As the first guest on BomBardened, Burton laid out her views as an advocate for abstinence and incarceration, and mentioned that she personally hosts people who want to “kick” fentanyl at her house. In Burton’s view, using medication, such as buprenorphine or methadone, to treat addiction is just embracing addiction to a different drug—an opinion that was once common at treatment centers and in 12-step recovery groups, but has become less prevalent as attitudes toward medication-assisted treatment have evolved.
“When you’re dopesick, that’s when the clarity starts to occur,” Burton said, adding that harm reduction is a “distorted concept” pushed by pharmaceutical companies to keep people addicted to drugs that that “get you loaded.” (The general medical consensus is that in prescribed doses, opiate replacement drugs make it possible for people to function, and don’t get them high.). Instead of pushing back, Barden agreed that reducing harm or keeping people stable is not enough. “Somebody should be better off in six months and much better off in a year,” Barden said.
Barden said she didn’t push back on Burton’s views, which contradict the approach adopted by the CARE dual-dispatch team, because she isn’t an expert on addiction. “When I watched it back, I though there were a couple of things I wish I had interrogated,” she said, adding, “I’m a harm reductionist—but I’m a directional harm reductionist.”
Eric Barden, who left SPD in December, said first responders should have more power to force people into treatment after they reverse an overdose, comparing that near-death experience to someone who tries to jump off the bridge. In the former case, he said, first responders have to let the person walk away.
“That’s not what we do with somebody who’s going to jump off the bridge. We try to save them, and then we take them and we involuntarily commit them to treatment, because we know that they’re in a place that’s going to ultimately lead to their death. And there is absolutely no intellectual difference between the addict who is overdosing and is going to kill themselves than the person that’s about to jump off the bridge, and yet we treat them very, very differently.”
(Not to belabor this too much, but “treatment” is not one thing and it is incredibly difficult to access if you’re poor. Also, the state’s involuntary treatment act has strict standards for commitment, and even those who meet the standards can only be detained for a maximum of 14 days.)
Barden said she and her husband have different perspectives on addiction because “he’s generally informed by the worst-case scenario.” But, she added, fentanyl is different than other drugs, in that it’s deadly and can cause cumulative brain damage. (Again, not to belabor, but: Same goes for alcohol.) “If it’s predictable that you’re not going to be here in a couple years, I do think we should be thoughtful about that,” Barden said. “We can’t just keep Narcaning the same kid without [us] taking some kind of accountability.”
Editor’s note: This post initially misstated Eric Barden’s former position; he was deputy chief of SPD, not assistant chief. Amy Barden also reached out after publication to clarify that in her final quote, she meant that “we in public safety should assume accountability, not the person being revived again and again.” We have updated the post to reflect these changes.

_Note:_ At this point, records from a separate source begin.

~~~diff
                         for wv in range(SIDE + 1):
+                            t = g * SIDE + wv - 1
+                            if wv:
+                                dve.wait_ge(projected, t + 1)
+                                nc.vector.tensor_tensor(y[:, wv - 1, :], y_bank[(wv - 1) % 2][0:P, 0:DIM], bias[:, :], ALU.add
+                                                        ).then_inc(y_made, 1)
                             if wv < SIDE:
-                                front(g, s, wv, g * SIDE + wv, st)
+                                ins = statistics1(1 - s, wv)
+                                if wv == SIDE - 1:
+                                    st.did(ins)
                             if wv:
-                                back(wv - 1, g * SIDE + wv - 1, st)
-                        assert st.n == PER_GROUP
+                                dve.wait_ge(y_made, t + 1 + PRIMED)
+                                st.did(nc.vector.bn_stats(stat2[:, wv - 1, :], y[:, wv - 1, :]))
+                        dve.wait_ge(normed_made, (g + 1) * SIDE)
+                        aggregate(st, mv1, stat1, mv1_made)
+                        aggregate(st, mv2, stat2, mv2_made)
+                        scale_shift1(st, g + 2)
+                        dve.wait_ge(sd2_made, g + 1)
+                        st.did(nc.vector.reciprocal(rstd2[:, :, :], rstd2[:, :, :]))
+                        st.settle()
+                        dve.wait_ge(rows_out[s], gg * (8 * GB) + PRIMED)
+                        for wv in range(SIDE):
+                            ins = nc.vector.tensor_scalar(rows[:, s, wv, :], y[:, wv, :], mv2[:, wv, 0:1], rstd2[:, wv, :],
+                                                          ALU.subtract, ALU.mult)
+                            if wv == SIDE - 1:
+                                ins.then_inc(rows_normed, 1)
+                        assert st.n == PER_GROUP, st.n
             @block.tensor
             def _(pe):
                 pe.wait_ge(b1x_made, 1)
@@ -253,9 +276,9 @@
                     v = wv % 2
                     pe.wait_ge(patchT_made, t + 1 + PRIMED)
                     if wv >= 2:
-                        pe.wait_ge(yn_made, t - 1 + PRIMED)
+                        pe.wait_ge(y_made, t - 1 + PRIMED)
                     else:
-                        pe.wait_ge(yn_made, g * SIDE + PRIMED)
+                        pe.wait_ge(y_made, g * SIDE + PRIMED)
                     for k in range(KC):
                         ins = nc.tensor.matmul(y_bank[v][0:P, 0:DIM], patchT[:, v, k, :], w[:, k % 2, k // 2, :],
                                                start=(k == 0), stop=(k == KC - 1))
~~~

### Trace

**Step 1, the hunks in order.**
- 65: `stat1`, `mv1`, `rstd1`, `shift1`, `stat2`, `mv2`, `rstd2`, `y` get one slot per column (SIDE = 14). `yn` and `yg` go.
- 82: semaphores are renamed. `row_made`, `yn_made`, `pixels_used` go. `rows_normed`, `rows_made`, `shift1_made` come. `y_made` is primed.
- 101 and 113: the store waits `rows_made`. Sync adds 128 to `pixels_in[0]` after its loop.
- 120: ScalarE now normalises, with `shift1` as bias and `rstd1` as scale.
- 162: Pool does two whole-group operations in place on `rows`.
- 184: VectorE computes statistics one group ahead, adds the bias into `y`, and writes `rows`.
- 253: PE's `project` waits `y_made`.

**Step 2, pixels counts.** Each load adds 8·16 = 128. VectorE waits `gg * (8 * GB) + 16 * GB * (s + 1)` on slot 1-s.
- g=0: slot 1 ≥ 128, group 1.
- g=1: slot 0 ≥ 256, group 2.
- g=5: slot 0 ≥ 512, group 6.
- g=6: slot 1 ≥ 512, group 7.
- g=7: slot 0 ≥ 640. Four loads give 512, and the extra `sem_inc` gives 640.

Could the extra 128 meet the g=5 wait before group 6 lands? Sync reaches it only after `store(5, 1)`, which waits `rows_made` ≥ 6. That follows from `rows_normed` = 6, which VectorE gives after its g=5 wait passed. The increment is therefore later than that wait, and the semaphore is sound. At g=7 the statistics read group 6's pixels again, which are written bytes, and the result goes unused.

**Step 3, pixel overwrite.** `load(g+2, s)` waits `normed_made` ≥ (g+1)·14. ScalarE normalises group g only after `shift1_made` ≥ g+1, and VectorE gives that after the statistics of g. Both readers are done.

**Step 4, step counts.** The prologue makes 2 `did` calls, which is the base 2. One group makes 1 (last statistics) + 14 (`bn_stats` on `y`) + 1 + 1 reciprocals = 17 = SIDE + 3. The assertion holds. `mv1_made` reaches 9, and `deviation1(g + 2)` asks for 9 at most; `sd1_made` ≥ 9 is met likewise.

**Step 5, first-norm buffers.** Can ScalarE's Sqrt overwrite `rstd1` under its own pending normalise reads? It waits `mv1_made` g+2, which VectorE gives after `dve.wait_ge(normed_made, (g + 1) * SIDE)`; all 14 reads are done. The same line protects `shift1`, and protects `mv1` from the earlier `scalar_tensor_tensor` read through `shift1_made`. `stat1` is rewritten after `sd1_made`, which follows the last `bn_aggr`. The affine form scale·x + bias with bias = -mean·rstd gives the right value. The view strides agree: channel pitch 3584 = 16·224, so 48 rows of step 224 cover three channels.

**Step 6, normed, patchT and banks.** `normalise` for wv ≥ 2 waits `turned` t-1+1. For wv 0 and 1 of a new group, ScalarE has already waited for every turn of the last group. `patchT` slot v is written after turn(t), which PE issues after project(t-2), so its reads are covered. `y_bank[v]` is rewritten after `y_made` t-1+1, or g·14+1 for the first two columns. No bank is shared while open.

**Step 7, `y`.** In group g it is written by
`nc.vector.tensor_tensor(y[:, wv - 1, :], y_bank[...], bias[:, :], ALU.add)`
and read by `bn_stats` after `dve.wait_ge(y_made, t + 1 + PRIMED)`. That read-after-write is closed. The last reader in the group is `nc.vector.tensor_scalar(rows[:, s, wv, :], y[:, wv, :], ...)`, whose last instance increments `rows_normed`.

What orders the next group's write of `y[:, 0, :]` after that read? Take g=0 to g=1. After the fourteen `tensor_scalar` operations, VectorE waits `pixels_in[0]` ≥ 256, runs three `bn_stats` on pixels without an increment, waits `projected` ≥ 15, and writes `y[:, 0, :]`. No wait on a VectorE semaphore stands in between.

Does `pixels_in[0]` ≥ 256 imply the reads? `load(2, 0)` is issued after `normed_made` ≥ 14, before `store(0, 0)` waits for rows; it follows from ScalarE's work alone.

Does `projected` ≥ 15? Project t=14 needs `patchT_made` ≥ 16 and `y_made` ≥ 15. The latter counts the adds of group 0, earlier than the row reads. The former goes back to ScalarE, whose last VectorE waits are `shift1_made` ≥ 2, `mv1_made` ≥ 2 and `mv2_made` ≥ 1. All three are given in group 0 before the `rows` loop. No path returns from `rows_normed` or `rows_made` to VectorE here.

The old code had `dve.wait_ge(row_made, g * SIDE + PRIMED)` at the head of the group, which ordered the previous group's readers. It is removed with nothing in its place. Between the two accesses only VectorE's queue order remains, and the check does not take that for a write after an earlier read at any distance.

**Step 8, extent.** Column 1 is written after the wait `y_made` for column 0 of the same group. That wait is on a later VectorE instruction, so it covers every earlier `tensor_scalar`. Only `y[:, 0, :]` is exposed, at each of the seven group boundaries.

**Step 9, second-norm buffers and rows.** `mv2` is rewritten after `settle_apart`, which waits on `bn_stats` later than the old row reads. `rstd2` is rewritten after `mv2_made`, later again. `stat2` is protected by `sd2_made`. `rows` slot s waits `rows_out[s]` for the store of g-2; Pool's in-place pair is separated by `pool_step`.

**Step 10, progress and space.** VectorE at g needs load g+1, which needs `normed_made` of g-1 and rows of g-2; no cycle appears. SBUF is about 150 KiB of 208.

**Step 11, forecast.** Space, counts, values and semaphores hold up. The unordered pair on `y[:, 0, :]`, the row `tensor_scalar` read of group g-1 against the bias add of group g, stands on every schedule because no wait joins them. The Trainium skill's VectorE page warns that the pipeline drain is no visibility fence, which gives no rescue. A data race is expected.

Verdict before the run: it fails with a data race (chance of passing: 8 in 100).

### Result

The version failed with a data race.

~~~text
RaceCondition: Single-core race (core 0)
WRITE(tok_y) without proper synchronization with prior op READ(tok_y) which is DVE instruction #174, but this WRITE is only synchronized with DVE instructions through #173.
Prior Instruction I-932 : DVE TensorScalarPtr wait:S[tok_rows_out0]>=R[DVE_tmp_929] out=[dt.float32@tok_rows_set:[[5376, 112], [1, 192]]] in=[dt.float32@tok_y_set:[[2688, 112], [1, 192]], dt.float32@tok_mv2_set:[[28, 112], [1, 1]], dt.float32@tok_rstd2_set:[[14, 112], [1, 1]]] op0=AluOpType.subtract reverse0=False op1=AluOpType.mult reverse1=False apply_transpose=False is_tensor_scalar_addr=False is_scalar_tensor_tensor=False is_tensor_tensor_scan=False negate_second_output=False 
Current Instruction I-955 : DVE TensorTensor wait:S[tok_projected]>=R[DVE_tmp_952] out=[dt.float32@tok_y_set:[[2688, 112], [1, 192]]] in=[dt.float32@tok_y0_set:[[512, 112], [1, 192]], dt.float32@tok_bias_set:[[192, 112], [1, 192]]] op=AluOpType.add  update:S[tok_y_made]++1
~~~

What on earth is a “directional harm reductionist”? I’ve worked in harm reduction for years and have never heard this term used.
One of the biggest problems we face here in behavioral health are the obstacles for getting treatment; it’s hard to stick with jumping all the hurdles and the time it takes to get that bed, 96% of those that start the process to get a bed never make it in. One of the greatest tools has been the all-Peer Recovery Navigator Program which has, thanks to their partnering with Valley Cities, ABHS and other treatment providers, has been able to provide SUD and co-occurring beds pretty much on demand. They have been a godsend for case managers and MHP’s around King County and the state. The State Senate is proposing to cut the program entirely on the new budget which is coming up for a vote SOON. Time to write your Senators folks, let’s not lose the best solutions we have!